(Input data)
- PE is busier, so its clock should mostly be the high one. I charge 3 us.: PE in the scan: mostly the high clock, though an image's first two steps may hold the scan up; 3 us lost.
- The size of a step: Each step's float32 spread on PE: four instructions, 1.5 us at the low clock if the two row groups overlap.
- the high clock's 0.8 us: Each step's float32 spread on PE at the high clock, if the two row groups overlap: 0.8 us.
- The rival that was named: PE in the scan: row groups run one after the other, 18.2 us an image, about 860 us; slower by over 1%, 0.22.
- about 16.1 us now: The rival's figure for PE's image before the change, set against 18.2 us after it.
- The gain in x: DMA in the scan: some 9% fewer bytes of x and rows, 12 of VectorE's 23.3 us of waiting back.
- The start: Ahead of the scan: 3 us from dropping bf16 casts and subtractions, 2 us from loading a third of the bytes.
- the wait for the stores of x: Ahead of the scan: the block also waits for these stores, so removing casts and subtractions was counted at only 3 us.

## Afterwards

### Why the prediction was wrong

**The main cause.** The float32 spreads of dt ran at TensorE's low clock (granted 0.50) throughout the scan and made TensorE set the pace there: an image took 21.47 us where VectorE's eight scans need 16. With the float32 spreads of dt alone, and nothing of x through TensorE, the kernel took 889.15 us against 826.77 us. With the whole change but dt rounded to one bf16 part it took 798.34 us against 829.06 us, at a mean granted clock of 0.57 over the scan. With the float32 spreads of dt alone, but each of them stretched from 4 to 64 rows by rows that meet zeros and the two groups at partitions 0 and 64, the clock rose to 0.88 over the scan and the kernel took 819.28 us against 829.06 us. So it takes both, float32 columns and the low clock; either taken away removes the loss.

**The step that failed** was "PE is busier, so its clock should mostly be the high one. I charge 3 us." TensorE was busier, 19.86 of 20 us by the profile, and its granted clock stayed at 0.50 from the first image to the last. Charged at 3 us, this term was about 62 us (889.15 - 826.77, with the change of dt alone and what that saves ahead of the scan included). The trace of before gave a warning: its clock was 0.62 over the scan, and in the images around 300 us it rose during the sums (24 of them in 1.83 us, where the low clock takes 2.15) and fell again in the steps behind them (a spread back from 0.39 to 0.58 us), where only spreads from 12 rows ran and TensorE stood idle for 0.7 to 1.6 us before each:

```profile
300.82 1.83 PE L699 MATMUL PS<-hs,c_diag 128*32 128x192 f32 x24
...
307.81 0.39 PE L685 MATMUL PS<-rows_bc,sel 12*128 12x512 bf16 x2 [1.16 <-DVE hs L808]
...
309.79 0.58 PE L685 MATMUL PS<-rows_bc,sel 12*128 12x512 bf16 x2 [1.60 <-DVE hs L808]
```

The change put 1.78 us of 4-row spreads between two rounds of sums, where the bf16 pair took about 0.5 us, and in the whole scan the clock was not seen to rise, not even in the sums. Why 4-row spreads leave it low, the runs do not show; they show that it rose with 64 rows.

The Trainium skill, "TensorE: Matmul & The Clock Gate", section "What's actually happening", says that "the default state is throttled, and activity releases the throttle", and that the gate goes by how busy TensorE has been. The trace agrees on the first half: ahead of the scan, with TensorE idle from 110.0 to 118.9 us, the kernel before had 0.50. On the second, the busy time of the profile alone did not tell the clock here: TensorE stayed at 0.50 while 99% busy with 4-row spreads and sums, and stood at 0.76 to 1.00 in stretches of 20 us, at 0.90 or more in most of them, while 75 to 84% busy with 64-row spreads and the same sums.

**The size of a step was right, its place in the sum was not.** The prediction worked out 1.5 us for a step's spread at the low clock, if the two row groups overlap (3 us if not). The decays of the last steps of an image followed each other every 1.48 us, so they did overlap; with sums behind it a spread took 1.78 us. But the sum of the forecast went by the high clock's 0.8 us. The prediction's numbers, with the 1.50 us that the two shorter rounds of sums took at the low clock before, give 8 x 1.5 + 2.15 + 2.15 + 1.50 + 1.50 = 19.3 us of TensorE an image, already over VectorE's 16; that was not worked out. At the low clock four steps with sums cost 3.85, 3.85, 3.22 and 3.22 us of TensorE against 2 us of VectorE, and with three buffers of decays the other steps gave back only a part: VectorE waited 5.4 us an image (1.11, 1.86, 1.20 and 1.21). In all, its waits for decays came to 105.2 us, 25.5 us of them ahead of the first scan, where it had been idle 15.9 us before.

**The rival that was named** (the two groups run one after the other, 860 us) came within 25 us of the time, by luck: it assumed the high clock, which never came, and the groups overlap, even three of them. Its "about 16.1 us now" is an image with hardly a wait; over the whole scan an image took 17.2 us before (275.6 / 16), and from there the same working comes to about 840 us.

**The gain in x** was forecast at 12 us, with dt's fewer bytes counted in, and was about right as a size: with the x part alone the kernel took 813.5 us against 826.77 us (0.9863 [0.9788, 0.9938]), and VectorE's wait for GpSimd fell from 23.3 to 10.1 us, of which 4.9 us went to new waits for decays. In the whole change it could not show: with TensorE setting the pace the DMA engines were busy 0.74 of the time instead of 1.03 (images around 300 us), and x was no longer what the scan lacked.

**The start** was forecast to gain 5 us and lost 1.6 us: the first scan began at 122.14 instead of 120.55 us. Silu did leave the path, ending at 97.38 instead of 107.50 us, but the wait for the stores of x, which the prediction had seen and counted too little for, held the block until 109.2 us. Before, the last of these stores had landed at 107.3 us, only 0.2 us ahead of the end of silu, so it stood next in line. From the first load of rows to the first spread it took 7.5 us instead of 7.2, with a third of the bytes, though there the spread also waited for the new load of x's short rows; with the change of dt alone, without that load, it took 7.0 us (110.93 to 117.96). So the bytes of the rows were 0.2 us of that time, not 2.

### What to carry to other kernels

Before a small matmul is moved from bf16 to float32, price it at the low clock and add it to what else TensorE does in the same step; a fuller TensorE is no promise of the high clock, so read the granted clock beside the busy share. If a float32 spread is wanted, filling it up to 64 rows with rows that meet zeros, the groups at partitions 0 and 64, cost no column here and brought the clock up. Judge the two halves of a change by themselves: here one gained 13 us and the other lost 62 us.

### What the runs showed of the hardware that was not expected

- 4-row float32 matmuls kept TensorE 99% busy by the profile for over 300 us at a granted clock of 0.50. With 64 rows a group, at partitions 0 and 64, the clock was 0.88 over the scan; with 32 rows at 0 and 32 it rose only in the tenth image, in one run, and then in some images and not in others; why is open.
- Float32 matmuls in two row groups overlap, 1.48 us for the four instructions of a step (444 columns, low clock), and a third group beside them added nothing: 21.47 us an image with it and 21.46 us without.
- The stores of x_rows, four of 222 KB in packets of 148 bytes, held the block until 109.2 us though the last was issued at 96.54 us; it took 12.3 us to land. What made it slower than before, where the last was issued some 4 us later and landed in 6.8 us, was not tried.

---

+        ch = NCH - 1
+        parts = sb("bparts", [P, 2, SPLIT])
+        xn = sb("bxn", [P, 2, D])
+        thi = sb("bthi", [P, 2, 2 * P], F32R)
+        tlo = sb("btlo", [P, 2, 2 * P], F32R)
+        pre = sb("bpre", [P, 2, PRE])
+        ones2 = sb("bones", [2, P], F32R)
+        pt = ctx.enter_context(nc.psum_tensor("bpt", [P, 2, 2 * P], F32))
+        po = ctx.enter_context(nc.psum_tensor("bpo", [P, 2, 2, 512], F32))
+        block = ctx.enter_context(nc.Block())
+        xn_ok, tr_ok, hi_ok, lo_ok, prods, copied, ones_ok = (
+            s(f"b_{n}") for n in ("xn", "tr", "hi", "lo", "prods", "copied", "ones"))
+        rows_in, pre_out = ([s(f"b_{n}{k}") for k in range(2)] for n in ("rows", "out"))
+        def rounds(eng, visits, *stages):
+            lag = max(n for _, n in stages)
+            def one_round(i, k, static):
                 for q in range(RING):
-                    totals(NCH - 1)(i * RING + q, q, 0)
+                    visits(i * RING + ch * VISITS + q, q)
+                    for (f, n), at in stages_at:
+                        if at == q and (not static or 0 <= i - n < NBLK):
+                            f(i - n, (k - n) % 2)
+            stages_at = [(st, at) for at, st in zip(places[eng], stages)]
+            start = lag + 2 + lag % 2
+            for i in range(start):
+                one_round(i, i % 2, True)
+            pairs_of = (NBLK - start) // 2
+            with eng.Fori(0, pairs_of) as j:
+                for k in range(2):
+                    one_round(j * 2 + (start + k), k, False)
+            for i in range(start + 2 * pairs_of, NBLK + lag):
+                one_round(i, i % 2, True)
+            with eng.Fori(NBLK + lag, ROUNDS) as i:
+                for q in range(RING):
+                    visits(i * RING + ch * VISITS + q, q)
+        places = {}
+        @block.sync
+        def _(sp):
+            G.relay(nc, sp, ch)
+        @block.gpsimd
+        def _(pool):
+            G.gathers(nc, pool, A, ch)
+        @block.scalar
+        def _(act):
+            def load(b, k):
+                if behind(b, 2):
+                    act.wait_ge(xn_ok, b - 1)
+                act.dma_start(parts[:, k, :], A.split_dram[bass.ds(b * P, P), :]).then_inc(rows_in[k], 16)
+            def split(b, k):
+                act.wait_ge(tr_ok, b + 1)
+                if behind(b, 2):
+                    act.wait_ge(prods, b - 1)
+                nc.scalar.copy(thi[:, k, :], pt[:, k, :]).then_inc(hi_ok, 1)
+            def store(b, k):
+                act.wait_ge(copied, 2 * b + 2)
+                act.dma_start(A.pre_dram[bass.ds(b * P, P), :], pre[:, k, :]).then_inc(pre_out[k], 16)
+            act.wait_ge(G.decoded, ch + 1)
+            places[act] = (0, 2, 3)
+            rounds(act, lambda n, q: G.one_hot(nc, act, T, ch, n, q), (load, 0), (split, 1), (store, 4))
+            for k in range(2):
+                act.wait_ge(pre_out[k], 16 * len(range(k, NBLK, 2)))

(What you need to do)
For this task, write out exactly the lines of the entries above, starting at the line with "- PE is busier, so" and ending at the line with "### Why the prediction was wrong", both included, and no others.

(Solution for this task)
- PE is busier, so its clock should mostly be the high one. I charge 3 us.: PE in the scan: mostly the high clock, though an image's first two steps may hold the scan up; 3 us lost.
- The size of a step: Each step's float32 spread on PE: four instructions, 1.5 us at the low clock if the two row groups overlap.
- the high clock's 0.8 us: Each step's float32 spread on PE at the high clock, if the two row groups overlap: 0.8 us.
- The rival that was named: PE in the scan: row groups run one after the other, 18.2 us an image, about 860 us; slower by over 1%, 0.22.
- about 16.1 us now: The rival's figure for PE's image before the change, set against 18.2 us after it.
- The gain in x: DMA in the scan: some 9% fewer bytes of x and rows, 12 of VectorE's 23.3 us of waiting back.
- The start: Ahead of the scan: 3 us from dropping bf16 casts and subtractions, 2 us from loading a third of the bytes.
- the wait for the stores of x: Ahead of the scan: the block also waits for these stores, so removing casts and subtractions was counted at only 3 us.

## Afterwards

### Why the prediction was wrong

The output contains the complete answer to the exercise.